The modern Testing Pyramid for Continuous Integration
When you start creating a CI pipeline, you have to recall your knowledge about the different kinds of tests you know. You do some research, you realize you will need some functional and performance tests, some unit, component and acceptance tests, you also need end-to-end tests. Then of course these are all automated (as opposed to manual tests), then you go further down in the methodology, you encounter black box and white box testing and so on.
Whenever I read an article about testing, I have always felt that terminology is unclear, and one term can have different meanings depending on the aspect I examine.
Always create a nomenclature first and agree on it with your team or company
This nomenclature or glossary should define the level of granularity, the purpose of test, the technical setup of the test, whether considered functional or non-functional.
Here is my a testing pyramid
This testing pyramid is created regarding a “generic” enterprise-grade web application with mostly functional testing, and perhaps using a microservices architecture.
Let me explain
The main idea of the testing pyramid represents testing levels and amount of tests on these levels i.e. you need a lot of small simple unit tests and fewer system tests.
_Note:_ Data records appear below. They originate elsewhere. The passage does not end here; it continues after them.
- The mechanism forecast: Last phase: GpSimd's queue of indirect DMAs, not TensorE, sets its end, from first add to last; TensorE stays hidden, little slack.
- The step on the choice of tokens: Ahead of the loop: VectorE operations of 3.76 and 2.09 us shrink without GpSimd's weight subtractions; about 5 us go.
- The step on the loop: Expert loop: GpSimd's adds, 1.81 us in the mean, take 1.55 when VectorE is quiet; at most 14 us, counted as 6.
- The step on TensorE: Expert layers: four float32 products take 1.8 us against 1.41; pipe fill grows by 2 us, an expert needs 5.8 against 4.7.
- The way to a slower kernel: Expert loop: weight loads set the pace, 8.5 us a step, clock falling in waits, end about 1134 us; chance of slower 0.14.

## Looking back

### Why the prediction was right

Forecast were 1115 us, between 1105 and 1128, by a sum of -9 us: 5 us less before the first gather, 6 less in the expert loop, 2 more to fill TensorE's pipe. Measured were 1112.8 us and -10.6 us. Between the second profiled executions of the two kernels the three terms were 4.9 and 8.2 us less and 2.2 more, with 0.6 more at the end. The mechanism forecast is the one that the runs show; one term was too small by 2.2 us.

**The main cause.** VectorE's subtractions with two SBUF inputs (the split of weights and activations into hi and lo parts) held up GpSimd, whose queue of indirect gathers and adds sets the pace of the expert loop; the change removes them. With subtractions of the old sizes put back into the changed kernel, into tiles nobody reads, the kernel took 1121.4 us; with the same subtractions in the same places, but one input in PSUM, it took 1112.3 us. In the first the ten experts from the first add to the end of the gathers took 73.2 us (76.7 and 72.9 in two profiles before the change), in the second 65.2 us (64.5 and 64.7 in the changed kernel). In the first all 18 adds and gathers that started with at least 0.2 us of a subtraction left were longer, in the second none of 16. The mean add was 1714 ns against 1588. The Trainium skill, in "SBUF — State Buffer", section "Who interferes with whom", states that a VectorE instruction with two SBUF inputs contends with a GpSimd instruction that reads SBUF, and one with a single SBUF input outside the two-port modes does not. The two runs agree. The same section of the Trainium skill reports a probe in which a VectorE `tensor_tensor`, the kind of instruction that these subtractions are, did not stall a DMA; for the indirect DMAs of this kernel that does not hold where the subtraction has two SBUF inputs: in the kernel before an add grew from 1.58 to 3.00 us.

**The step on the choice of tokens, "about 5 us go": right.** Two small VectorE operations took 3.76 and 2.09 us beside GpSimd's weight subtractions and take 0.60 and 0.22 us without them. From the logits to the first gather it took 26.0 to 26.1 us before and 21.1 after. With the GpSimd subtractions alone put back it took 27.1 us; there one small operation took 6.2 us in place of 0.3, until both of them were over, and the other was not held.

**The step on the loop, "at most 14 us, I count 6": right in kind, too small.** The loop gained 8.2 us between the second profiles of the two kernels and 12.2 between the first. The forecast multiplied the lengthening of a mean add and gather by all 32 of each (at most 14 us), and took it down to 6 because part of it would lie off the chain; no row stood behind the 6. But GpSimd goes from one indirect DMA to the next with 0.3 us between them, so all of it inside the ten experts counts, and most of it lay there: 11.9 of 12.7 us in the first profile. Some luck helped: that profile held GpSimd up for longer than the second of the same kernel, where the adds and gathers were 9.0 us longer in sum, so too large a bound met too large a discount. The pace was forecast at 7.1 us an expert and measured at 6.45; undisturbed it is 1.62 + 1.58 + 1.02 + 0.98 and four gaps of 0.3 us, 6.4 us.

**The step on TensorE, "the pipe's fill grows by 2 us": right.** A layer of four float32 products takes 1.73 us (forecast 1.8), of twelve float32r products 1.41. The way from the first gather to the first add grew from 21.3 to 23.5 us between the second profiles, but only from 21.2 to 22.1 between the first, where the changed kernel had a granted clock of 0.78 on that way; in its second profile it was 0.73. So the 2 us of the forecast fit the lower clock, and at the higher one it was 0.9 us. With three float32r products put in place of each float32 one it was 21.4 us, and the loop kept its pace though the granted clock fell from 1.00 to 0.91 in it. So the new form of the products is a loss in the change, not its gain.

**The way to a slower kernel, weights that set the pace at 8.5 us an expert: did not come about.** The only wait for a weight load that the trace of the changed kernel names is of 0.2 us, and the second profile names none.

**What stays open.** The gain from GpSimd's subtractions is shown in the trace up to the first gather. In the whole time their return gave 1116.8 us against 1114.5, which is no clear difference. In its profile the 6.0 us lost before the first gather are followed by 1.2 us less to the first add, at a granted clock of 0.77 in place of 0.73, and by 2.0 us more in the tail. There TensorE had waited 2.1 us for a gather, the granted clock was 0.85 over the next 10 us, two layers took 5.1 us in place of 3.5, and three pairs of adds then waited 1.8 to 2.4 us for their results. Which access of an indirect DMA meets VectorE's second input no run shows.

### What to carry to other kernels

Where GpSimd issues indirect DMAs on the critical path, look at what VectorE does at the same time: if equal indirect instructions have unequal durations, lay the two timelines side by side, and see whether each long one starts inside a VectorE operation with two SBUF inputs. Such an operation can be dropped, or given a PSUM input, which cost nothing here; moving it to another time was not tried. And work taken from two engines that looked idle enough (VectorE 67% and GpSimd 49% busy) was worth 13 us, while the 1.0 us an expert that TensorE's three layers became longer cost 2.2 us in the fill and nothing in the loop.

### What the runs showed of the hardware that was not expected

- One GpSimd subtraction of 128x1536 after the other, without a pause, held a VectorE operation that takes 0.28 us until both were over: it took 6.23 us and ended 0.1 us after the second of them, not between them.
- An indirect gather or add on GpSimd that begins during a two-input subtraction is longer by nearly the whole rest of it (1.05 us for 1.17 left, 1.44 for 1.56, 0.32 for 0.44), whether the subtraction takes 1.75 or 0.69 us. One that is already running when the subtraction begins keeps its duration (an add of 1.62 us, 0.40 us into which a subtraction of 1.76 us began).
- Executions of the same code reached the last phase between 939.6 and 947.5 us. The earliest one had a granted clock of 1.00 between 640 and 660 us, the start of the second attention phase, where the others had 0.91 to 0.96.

But these testing levels have some more implications:
- granularity of SUT (system under test)
- dependencies
- complexity of test setup
- initial investment of test implementation
- timespan of test executions
- testing environment and dependencies
I use the levels unit, integration, component (or module) and system tests, and explain the main purpose of these levels (see figure above).
Functional vs Non-Functional tests
Orthogonal to these levels are whether we are testing functional or non-functional aspects of the software.
Functional tests are every test that verify that the SUT can fulfill it’s main business function e.g. the user can register, purchase an item in the webshop and so on. Or a method can sum up the price of the basket in a webshop in a unit test.
Non-Functional tests are usually performance tests, security tests and so on. I consider load testing, throughput etc. as subtype of performance tests because performance can be measured by different KPIs.
It’s easy to see that both functional and non-functional tests can appear in every levels. You may want to monitor and verify the speed of a particular algorithm, and also a complex business transaction that uses multiple components. One is unit test level, the other one is system test level.
Technical setup
The implementation of tests largely depend on the technology and software development tools you are using. There are some generic approaches like in-process and out-of-process testing, the former is rather a gray box, the latter is a black box kind of test. But how you achieve the correct test setup depends largely on the programming language, the build tool, the frameworks and application server you are using, the test runner, the CI/CD tool and so forth. For system tests you need to consider the automation of packaging and automated deployment of your application (microservices).
The implementation of your tests and CI/CD pipeline is a continuous effort. My advice is try to use established conventions and don’t reinvent the wheel.
Acceptance or End-to-End tests?
Sure they are on the system test level, but what is exactly the difference?
Well, acceptance test is more of a term for custom software project development, where at the end of the release cycle the customer has to accept sign off the software handover, so they do a thorough acceptance testing, and if it fulfills the acceptance criteria, the software is accepted by the customer and the project is delivered successfully (on time, without bugs of course)
In a CI/CD environment there is no separate acceptance test as the new version will be rolled out if all automated tests were green throughout the whole testing pyramid.
In my opinion, the term end-to-end test is more appropriate because it better represents that the full software system as a whole is tested.
A thorough example of end-to-end test is user registration including web ui, receiving verification e-mail, setting up 2nd factor authentication in the process.
Component integration test
Whether the term component integration test is the best, is easily debatable. That is the reason that every team or company should create their own nomenclature to avoid confusion.
In my case I wanted to separate system tests that use the web UI (for example via Selenium) from those that merely test the back channels such as REST APIs, Websockets or message queue events.
The reason for this separation was organizational i.e. frontend and backend teams were separated, and we needed to know to be able to test the backend and frontend separately. Yet another aspect of how you organize your tests: organizational structure.
Conclusion
Before creating your CI pipeline you have to plan and design your testing methodology. The first step should always be the establishment of a common understanding. It does not matter if you call your “integration tests” “component tests” or vice versa as long as you are consistent about your naming, and consequent about your testing pipeline.